START Supplied records

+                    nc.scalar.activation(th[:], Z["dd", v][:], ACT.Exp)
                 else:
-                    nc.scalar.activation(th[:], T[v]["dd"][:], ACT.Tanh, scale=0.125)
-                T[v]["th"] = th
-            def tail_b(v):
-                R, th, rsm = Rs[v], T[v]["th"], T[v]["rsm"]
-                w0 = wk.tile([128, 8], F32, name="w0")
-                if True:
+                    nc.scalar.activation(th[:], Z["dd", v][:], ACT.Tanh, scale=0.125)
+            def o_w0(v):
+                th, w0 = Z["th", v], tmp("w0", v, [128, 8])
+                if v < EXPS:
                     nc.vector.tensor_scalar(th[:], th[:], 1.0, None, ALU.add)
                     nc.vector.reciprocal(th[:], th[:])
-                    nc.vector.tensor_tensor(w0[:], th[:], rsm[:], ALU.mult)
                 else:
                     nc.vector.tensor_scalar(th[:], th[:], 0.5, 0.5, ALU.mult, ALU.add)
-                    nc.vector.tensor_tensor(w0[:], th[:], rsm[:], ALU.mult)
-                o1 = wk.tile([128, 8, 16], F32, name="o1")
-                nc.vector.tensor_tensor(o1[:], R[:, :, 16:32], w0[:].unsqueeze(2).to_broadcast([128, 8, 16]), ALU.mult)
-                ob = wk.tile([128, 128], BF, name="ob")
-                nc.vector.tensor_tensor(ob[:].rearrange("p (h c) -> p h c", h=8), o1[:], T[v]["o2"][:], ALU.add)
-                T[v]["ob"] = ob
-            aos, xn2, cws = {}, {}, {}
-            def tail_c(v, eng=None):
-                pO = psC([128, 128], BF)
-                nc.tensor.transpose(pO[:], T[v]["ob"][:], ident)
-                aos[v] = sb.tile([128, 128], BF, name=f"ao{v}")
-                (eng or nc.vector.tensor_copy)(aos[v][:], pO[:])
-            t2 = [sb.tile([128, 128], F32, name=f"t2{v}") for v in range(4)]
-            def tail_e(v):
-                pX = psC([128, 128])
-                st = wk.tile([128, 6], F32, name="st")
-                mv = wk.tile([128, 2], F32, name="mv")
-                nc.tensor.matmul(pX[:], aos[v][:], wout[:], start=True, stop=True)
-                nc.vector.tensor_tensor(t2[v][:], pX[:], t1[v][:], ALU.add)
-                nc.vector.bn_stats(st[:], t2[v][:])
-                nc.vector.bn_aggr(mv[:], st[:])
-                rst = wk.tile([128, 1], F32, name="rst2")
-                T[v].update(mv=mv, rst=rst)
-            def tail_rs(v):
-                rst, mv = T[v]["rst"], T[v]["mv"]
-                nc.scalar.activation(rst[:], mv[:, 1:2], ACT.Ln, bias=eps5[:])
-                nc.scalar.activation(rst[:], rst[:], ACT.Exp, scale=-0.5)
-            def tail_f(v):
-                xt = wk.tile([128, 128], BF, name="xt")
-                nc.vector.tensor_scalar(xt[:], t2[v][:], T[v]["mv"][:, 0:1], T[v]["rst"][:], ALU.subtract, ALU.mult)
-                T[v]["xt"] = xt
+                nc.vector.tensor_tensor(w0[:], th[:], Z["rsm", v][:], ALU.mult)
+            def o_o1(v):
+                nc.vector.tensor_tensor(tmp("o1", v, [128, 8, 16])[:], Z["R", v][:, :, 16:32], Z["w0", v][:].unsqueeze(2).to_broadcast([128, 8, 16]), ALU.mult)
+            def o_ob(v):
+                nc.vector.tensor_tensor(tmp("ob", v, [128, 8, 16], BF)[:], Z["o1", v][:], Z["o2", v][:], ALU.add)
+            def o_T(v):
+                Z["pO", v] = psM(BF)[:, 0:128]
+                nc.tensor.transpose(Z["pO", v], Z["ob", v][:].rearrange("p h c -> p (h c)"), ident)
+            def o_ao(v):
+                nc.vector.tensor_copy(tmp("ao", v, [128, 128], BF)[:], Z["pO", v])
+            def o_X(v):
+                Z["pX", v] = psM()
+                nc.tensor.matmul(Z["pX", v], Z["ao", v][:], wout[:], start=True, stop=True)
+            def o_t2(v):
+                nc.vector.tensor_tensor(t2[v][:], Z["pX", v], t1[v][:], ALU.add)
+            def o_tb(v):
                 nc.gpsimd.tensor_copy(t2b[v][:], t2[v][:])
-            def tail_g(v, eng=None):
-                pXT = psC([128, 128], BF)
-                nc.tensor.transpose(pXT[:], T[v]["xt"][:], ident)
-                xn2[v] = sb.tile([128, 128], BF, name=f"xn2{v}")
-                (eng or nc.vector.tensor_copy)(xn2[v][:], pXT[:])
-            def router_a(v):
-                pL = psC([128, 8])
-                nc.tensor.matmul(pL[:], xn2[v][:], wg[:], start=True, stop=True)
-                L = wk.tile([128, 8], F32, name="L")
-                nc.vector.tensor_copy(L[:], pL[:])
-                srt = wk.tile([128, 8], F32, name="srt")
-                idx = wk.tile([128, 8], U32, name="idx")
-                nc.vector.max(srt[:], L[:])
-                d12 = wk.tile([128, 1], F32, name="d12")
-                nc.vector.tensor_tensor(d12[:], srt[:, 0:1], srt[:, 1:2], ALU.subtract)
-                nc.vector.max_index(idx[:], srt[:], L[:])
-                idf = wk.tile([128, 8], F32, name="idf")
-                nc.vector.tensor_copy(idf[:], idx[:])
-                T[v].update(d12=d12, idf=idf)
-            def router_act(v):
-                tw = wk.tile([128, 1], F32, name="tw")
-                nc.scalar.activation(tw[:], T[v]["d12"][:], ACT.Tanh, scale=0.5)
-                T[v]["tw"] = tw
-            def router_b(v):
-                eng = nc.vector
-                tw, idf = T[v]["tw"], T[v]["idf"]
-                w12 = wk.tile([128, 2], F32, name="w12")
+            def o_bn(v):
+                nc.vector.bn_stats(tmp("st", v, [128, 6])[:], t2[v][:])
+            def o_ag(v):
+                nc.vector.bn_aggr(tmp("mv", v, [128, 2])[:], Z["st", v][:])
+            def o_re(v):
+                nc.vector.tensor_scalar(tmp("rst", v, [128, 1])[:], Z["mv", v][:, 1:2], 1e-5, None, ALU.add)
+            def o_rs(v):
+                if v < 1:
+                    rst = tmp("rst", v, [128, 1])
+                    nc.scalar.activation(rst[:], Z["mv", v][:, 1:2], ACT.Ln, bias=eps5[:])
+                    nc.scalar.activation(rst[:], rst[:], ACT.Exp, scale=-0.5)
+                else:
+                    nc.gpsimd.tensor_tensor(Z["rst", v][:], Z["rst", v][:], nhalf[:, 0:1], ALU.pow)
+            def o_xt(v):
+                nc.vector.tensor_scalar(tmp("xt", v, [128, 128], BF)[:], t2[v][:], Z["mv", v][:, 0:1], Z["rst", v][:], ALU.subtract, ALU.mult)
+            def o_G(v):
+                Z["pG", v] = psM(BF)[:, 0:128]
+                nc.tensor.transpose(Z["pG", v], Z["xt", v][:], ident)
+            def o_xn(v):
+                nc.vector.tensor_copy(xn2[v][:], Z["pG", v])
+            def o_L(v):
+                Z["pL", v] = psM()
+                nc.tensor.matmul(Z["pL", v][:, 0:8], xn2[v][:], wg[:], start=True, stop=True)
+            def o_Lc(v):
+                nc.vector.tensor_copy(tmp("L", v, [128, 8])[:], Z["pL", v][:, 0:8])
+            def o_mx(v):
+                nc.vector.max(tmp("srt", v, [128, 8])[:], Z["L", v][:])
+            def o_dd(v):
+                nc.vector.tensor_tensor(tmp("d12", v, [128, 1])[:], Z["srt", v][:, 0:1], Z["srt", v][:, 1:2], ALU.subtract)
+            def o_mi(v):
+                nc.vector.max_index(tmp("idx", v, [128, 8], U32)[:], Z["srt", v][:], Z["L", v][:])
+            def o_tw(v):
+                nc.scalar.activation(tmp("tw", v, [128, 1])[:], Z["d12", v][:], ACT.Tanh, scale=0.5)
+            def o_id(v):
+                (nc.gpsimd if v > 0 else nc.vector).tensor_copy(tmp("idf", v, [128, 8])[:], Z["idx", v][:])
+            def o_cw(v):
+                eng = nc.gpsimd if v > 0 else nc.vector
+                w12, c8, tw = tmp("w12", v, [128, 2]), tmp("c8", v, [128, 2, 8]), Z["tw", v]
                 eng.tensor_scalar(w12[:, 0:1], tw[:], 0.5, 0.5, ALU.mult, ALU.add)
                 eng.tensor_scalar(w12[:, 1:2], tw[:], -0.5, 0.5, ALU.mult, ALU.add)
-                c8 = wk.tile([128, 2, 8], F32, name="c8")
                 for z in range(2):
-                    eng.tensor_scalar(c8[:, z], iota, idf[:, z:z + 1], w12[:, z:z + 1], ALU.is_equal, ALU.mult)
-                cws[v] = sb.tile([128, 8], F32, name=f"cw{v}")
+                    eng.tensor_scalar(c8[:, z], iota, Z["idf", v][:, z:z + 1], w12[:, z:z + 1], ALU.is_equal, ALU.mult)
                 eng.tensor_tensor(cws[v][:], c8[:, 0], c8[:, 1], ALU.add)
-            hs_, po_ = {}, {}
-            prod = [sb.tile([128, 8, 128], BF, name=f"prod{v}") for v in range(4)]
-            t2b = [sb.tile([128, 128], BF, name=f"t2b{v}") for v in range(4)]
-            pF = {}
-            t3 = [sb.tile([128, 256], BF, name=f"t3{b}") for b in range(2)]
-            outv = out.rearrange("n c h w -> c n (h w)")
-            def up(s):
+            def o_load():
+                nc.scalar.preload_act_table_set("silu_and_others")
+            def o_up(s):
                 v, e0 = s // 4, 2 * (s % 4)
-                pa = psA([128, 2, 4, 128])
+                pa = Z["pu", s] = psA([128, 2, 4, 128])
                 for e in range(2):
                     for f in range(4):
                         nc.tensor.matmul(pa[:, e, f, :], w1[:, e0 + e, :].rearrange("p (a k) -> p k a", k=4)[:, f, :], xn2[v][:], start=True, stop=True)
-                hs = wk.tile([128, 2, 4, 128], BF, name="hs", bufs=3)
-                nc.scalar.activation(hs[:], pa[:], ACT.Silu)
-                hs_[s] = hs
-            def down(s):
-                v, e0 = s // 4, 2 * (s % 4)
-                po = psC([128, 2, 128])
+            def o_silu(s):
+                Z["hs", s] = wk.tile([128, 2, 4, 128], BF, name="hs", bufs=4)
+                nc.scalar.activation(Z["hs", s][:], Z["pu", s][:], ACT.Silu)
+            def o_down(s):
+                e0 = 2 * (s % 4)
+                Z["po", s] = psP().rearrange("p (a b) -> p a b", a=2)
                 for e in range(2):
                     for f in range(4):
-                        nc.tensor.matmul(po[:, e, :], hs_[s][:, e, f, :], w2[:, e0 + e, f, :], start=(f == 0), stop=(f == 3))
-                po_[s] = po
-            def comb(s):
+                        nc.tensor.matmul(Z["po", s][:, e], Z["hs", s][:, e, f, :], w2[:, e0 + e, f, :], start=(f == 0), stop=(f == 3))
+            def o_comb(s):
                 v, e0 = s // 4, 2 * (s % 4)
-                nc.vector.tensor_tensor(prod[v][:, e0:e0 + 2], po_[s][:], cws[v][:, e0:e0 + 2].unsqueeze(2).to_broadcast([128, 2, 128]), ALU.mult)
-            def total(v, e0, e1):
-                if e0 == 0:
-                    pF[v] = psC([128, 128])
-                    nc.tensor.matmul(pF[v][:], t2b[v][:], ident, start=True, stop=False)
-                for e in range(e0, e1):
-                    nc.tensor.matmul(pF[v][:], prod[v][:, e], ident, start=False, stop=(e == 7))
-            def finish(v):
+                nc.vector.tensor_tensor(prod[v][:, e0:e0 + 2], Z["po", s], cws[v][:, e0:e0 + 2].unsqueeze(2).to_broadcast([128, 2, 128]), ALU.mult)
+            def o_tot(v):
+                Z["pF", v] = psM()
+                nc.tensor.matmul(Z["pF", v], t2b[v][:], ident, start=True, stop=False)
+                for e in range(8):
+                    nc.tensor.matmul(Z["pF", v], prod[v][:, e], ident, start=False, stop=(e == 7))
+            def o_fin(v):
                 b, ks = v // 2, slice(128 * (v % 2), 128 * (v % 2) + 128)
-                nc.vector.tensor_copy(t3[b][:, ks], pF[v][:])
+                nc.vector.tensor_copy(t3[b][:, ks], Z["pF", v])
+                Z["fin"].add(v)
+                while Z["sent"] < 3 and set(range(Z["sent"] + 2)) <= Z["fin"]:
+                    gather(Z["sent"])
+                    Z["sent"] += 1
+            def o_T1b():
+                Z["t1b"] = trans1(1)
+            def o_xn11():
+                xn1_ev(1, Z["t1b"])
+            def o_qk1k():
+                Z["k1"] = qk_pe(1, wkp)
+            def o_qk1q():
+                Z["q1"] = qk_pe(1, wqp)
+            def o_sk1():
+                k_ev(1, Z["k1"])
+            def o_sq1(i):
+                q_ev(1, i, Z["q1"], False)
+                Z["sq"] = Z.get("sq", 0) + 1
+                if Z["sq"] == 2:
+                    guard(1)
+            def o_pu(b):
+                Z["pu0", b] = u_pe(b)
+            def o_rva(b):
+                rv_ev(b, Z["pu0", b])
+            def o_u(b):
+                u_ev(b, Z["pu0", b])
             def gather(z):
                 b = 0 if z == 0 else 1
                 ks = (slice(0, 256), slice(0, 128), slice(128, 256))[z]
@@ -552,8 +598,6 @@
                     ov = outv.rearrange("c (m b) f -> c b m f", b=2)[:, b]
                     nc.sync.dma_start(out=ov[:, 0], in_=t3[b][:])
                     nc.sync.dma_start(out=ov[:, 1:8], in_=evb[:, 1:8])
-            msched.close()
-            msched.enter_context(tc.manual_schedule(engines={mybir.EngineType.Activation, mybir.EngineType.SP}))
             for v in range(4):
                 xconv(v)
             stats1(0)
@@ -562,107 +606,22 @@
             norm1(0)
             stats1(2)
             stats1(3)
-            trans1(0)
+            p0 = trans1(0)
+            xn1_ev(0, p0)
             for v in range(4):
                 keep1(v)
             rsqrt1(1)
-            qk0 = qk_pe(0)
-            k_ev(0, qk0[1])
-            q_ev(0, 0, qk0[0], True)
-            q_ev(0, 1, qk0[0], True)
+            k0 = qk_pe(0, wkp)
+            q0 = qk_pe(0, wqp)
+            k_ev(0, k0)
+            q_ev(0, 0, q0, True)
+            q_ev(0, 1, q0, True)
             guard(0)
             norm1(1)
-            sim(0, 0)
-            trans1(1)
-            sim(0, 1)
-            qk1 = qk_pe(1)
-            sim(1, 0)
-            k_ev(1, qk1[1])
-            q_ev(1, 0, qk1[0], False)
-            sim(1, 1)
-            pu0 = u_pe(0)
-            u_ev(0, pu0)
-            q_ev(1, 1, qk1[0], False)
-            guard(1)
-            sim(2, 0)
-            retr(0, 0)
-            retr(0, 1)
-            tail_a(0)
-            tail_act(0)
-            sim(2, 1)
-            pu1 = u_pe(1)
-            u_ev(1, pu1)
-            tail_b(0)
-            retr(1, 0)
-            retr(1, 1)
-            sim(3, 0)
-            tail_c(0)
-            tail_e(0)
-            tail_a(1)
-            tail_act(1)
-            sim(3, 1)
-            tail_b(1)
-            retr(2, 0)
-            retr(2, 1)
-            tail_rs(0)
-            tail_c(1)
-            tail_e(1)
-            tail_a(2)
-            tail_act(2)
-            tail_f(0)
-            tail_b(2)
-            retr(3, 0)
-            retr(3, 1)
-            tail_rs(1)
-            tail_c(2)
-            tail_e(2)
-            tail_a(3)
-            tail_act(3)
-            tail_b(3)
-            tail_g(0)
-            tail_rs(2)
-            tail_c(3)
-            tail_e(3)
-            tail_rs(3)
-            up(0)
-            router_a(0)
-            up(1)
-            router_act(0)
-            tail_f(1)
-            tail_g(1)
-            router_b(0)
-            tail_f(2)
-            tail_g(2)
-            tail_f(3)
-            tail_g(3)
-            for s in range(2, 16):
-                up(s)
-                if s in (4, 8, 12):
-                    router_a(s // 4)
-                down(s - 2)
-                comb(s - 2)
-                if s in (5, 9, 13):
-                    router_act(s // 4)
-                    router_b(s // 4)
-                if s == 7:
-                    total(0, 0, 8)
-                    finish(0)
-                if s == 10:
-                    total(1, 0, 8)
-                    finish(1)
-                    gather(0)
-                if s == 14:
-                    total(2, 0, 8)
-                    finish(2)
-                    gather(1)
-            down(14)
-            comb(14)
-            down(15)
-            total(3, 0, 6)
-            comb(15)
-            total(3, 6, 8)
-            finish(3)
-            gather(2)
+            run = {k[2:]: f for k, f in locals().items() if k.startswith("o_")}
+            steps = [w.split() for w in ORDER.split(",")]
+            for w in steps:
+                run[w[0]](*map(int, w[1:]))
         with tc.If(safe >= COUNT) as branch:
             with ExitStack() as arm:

END Supplied records

### Task objective
From the records above, return each line that includes "total".

### Task solution
-            def total(v, e0, e1):
-                    total(0, 0, 8)
-                    total(1, 0, 8)
-                    total(2, 0, 8)
-            total(3, 0, 6)
-            total(3, 6, 8)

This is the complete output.